Highland Lightning

At the time of writing, I was enjoying a near four-hour train journey from Glasgow to Inverness cutting through the Scottish Highlands. I have been here before; the area’s majestic beauty does not take me by surprise…and yet it does. The brooding hills and mountains, the colourful heathers, the clouds’ shadows sweeping across the bracken. Even the view from outside our chapel continues to fascinate me, and that is not so stunning as these moody glens, haunted by the ghosts of ancient Gaels and haughty stags. It was all so very romantic.

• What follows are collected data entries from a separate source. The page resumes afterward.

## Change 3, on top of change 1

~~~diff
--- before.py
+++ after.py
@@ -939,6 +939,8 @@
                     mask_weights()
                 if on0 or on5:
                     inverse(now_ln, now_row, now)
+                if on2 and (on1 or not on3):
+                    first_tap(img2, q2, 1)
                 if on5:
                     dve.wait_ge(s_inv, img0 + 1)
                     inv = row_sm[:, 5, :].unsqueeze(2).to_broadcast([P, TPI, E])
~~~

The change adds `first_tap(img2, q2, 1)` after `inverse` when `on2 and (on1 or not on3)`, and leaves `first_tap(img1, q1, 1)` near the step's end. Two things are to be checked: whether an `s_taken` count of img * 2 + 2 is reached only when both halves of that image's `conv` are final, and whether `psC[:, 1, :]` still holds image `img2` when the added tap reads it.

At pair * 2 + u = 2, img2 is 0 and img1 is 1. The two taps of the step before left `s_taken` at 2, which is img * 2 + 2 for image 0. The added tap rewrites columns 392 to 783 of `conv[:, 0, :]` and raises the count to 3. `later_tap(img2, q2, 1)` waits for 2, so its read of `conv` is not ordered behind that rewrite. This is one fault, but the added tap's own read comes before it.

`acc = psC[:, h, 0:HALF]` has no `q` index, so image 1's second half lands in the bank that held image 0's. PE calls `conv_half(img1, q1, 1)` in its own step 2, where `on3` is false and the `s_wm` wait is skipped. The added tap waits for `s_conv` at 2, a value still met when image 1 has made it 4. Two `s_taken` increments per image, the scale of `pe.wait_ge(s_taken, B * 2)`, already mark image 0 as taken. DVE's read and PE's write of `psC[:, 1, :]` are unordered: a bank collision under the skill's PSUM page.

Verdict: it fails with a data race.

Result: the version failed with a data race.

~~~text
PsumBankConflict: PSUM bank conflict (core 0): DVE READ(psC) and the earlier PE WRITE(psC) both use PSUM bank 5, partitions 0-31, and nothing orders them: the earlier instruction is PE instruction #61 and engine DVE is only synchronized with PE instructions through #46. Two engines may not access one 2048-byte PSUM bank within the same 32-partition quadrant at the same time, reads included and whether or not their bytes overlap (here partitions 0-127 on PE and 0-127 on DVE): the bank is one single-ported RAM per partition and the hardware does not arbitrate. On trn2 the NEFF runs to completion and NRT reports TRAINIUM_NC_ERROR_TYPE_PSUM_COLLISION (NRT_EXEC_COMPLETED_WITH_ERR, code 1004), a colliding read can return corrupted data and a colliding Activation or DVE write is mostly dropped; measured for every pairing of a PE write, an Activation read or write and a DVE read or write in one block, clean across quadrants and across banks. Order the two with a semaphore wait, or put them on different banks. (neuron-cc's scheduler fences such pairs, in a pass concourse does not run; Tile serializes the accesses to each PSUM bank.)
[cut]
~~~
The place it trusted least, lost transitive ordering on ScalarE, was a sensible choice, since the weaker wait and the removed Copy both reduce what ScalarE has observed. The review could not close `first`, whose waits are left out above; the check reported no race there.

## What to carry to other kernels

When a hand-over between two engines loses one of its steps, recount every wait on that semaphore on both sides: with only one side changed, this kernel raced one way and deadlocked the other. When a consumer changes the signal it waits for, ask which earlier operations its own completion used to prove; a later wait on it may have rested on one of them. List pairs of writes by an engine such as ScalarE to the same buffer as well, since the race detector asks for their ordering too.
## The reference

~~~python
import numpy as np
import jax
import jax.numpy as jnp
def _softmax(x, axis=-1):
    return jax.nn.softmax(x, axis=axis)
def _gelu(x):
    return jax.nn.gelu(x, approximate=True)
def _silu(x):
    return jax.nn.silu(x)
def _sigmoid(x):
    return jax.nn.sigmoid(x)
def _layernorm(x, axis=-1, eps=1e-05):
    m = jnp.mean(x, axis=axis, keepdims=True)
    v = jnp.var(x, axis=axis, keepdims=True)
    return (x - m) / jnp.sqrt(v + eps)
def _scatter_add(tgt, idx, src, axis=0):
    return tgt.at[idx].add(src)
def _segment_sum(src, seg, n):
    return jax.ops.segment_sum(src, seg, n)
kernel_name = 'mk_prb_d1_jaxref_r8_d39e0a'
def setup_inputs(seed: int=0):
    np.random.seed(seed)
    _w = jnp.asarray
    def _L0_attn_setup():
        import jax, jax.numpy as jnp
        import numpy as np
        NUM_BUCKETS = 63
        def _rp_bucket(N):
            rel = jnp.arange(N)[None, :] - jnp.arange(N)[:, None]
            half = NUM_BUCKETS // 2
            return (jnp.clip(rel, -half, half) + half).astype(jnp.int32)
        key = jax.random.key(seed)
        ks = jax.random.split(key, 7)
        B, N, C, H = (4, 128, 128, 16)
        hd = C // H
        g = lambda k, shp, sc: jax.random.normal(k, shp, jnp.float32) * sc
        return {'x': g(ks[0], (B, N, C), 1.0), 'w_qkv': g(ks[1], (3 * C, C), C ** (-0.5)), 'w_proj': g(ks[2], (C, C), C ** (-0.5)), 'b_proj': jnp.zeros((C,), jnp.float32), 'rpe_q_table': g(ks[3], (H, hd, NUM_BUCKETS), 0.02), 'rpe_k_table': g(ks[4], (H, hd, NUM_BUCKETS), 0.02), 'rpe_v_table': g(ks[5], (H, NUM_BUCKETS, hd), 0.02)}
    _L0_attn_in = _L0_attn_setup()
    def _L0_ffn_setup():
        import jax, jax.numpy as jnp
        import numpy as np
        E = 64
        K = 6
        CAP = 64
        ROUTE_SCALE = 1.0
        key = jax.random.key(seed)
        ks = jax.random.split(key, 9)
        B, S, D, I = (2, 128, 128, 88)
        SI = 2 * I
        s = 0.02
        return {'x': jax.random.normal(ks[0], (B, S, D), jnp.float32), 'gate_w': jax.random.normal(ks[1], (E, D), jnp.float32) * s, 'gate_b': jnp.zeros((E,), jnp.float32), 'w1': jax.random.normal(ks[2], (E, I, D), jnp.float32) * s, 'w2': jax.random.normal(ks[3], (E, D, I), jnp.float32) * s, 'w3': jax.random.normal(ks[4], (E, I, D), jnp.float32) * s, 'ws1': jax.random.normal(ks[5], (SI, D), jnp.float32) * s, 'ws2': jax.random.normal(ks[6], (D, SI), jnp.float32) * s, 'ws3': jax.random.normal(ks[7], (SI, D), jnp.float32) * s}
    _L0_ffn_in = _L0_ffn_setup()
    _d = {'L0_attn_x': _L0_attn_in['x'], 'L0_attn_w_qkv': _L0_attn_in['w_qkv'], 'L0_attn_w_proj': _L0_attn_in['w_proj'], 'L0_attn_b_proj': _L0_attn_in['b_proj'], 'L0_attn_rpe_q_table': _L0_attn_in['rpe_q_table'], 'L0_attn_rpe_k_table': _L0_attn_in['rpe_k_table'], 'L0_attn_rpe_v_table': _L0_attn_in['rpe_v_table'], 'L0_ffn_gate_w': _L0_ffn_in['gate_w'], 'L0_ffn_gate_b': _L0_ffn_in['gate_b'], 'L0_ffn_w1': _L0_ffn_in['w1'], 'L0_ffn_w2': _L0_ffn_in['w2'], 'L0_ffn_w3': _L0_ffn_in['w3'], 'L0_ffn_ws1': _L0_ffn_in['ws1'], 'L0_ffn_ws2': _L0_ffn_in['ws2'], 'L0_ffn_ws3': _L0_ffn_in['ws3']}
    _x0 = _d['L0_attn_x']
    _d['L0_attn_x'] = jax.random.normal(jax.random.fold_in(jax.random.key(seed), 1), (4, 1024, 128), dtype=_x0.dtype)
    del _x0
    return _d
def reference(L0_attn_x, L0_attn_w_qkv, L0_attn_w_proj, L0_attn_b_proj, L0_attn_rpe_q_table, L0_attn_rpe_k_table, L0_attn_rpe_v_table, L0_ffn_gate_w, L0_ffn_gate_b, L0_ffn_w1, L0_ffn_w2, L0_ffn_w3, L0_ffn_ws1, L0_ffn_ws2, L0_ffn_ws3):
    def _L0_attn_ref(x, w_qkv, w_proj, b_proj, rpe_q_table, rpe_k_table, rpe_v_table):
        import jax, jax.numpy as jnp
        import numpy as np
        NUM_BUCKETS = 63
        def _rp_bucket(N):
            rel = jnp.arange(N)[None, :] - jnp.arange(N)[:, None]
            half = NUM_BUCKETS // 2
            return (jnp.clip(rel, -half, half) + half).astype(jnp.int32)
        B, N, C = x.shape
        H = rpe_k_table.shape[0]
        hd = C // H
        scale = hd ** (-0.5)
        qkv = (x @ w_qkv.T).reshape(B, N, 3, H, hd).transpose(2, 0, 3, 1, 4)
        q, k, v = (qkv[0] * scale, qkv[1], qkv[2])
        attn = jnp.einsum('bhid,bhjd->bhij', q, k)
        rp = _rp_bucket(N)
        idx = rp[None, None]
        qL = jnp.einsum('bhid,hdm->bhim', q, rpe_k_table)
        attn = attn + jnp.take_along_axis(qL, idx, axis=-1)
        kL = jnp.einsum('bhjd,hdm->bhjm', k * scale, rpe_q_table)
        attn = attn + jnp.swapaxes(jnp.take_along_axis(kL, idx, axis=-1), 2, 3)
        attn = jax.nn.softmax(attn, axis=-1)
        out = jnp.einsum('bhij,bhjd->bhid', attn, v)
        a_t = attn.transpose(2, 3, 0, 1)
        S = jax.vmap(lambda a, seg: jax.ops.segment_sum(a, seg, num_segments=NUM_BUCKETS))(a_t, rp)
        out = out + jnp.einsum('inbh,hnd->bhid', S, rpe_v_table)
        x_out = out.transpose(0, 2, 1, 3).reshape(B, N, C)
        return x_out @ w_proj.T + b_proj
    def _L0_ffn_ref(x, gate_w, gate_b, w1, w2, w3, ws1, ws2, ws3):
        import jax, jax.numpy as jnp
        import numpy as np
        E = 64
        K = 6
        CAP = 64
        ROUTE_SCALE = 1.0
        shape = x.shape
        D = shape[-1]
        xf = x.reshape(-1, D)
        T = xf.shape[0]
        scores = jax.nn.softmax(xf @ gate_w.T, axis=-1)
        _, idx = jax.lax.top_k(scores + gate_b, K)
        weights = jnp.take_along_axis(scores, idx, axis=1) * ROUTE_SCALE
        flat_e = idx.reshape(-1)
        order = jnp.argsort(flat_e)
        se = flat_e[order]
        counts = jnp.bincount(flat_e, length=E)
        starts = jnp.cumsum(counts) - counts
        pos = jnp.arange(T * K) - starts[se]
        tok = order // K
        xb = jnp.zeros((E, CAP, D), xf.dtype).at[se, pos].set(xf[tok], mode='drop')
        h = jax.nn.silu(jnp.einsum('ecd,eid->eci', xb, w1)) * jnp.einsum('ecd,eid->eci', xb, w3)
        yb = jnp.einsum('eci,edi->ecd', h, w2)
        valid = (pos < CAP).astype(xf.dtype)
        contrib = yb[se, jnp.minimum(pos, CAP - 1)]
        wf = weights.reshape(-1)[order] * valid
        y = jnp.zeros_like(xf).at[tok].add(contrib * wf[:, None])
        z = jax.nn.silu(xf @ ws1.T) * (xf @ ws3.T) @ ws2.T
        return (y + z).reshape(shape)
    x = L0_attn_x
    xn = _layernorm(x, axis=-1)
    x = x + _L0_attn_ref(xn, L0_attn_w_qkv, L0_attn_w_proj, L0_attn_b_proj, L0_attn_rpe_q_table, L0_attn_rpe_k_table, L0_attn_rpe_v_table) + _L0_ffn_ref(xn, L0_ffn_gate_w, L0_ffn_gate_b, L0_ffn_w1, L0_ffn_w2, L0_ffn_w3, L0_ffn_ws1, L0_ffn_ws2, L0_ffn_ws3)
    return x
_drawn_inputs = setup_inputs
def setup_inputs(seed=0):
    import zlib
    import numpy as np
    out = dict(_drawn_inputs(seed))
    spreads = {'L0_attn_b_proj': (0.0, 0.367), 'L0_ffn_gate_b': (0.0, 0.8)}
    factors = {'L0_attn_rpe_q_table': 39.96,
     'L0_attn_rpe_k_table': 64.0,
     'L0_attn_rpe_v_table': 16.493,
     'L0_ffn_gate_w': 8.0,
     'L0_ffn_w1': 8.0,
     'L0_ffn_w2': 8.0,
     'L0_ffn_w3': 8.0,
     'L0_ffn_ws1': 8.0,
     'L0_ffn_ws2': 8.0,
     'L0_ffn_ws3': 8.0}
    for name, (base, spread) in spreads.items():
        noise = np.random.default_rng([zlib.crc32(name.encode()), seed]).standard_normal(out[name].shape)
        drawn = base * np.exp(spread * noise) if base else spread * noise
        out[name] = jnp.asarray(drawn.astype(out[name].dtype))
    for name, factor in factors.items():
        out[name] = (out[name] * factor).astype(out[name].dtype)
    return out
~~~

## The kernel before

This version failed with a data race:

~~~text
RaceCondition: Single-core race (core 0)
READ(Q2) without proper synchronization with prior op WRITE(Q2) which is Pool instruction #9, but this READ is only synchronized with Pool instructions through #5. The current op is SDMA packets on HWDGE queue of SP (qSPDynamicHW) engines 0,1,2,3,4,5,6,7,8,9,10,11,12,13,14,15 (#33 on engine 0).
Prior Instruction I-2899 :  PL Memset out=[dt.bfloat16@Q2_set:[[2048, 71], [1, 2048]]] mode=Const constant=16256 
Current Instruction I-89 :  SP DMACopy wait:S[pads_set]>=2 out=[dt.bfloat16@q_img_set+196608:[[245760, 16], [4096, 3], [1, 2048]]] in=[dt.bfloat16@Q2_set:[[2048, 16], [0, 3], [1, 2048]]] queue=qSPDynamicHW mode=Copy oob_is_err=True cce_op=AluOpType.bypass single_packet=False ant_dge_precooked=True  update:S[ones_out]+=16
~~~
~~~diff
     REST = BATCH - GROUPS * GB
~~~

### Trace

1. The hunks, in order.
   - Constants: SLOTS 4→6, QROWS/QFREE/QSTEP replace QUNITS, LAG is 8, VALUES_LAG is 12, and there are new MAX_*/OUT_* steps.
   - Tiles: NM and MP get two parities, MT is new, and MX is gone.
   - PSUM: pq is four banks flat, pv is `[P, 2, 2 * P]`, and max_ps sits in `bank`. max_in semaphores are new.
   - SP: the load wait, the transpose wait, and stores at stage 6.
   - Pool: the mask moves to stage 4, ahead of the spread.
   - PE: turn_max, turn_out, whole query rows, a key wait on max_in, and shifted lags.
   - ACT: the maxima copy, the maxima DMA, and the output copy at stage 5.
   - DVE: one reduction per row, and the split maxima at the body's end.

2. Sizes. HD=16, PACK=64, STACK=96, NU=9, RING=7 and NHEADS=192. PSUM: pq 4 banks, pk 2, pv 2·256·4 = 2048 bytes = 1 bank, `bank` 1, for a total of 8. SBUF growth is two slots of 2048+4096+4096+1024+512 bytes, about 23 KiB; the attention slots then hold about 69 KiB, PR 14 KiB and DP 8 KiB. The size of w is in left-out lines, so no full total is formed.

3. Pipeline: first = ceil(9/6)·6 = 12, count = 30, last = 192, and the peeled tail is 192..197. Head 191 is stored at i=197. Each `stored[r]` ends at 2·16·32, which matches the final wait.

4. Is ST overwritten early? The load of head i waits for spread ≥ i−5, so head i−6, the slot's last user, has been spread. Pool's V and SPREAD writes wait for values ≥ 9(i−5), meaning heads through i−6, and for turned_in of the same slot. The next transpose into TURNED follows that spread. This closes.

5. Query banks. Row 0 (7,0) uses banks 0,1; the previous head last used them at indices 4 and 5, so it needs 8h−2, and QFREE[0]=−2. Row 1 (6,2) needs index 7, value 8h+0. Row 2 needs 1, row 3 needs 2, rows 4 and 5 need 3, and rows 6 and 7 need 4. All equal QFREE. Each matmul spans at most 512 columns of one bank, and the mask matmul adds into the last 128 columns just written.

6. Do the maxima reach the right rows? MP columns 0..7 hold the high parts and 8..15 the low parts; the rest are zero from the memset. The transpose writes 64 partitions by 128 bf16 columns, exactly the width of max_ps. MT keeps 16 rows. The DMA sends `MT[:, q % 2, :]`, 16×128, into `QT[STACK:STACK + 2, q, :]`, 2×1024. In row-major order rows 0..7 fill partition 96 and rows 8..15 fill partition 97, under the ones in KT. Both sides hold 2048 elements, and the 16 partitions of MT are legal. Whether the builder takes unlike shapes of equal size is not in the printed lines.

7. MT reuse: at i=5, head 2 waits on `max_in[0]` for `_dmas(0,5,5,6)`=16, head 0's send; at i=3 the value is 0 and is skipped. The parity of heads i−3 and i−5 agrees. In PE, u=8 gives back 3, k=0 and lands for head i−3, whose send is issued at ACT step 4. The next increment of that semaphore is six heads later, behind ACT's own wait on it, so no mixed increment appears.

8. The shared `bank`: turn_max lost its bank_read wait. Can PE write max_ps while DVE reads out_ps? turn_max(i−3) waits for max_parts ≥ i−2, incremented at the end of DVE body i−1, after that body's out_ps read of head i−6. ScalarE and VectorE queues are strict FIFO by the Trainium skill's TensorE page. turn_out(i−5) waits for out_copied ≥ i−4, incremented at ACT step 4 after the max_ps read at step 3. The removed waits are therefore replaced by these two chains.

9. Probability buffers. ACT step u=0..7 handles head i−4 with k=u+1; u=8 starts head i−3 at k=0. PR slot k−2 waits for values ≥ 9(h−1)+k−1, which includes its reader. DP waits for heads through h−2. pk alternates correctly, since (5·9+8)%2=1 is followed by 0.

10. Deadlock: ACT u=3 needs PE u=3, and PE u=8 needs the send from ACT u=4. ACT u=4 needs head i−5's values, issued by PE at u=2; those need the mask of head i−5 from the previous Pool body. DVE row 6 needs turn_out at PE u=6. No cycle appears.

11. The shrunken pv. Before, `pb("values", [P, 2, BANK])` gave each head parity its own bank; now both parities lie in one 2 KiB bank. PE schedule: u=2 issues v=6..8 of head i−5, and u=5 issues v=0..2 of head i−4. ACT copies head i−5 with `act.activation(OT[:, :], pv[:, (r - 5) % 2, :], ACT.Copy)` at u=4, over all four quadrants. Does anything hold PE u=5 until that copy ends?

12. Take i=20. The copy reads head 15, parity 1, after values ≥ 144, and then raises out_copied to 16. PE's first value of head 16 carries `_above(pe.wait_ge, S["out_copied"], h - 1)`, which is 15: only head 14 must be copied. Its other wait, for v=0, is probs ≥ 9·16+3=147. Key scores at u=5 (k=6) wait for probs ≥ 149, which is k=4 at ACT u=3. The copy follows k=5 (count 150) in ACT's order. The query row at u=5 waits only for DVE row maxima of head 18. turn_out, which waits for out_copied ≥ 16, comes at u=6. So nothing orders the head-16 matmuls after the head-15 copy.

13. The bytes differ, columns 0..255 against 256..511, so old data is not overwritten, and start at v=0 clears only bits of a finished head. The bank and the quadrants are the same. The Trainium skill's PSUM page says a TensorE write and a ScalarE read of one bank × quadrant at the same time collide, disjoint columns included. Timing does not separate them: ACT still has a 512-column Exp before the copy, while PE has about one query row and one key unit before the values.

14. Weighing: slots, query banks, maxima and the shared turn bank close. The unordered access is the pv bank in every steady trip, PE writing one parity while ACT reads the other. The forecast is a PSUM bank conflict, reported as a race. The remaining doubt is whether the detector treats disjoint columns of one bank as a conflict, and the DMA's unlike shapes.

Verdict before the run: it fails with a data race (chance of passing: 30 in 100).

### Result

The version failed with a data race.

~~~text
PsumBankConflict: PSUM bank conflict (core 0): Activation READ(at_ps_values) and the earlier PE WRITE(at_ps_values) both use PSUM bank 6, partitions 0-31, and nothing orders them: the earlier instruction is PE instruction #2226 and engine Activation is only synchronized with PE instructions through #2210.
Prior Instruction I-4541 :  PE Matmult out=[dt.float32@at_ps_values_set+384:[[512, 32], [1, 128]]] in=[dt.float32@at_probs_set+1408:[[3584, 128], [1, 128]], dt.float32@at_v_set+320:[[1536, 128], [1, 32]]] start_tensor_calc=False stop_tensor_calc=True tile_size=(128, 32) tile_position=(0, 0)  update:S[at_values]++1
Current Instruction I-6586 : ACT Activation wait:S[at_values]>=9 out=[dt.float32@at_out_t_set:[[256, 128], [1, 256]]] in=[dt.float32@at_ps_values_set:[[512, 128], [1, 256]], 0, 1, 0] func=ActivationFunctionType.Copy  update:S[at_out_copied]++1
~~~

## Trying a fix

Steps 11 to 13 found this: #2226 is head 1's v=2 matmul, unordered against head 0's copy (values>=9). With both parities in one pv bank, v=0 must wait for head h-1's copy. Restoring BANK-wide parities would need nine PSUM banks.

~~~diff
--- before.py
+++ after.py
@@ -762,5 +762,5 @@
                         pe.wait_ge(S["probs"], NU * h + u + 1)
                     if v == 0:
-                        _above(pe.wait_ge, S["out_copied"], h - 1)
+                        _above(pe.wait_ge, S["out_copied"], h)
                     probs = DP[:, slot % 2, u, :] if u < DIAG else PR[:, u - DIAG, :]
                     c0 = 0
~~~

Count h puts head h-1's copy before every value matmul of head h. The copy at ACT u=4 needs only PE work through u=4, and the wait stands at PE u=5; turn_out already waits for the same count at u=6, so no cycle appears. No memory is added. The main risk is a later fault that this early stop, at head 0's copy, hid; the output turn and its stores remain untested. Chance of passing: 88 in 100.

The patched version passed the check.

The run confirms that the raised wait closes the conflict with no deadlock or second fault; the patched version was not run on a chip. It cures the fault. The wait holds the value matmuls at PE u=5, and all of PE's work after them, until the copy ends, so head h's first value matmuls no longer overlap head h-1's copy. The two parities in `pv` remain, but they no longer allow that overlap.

Somewhere along that splendid Highland route, however, and a signal box was struck by lightning, rendering the whole line unusable. So from Perthshire to Inverness, we travelled on coaches, adding an hour to the journey. It meant we spent even more time gazing at those mountains, and my anticipated Spag Bog would not be enjoyed till after 8.30. We might romanticise the natural world, but it can also inconvenience us, or worse. Many of those alpine valleys and peaks were caused by God’s watery judgement; the natural world lies under a curse resulting from its Caretaker’s careless rebellion. That lightning strike, still a part of the natural world we rail-users had been so keen to admire, caused us an hour’s delay.

The new heavens and the new earth will be even more splendid than the old, but without the red teeth and claws, the disruptions, the imbalances, and the hazards. Might the new earth’s lightning be as beautiful as the old’s, while posing no danger at all? Might the lions and leopards be as spectacular there but with a docility that even a child might play with them?

But as it is written:

“Eye has not seen, nor ear heard,

Nor have entered into the heart of man

The things which God has prepared for those who love Him.” (1 Cor 2:9)

Behold the natural splendour of our earth, but anticipate the supernatural splendour of the next.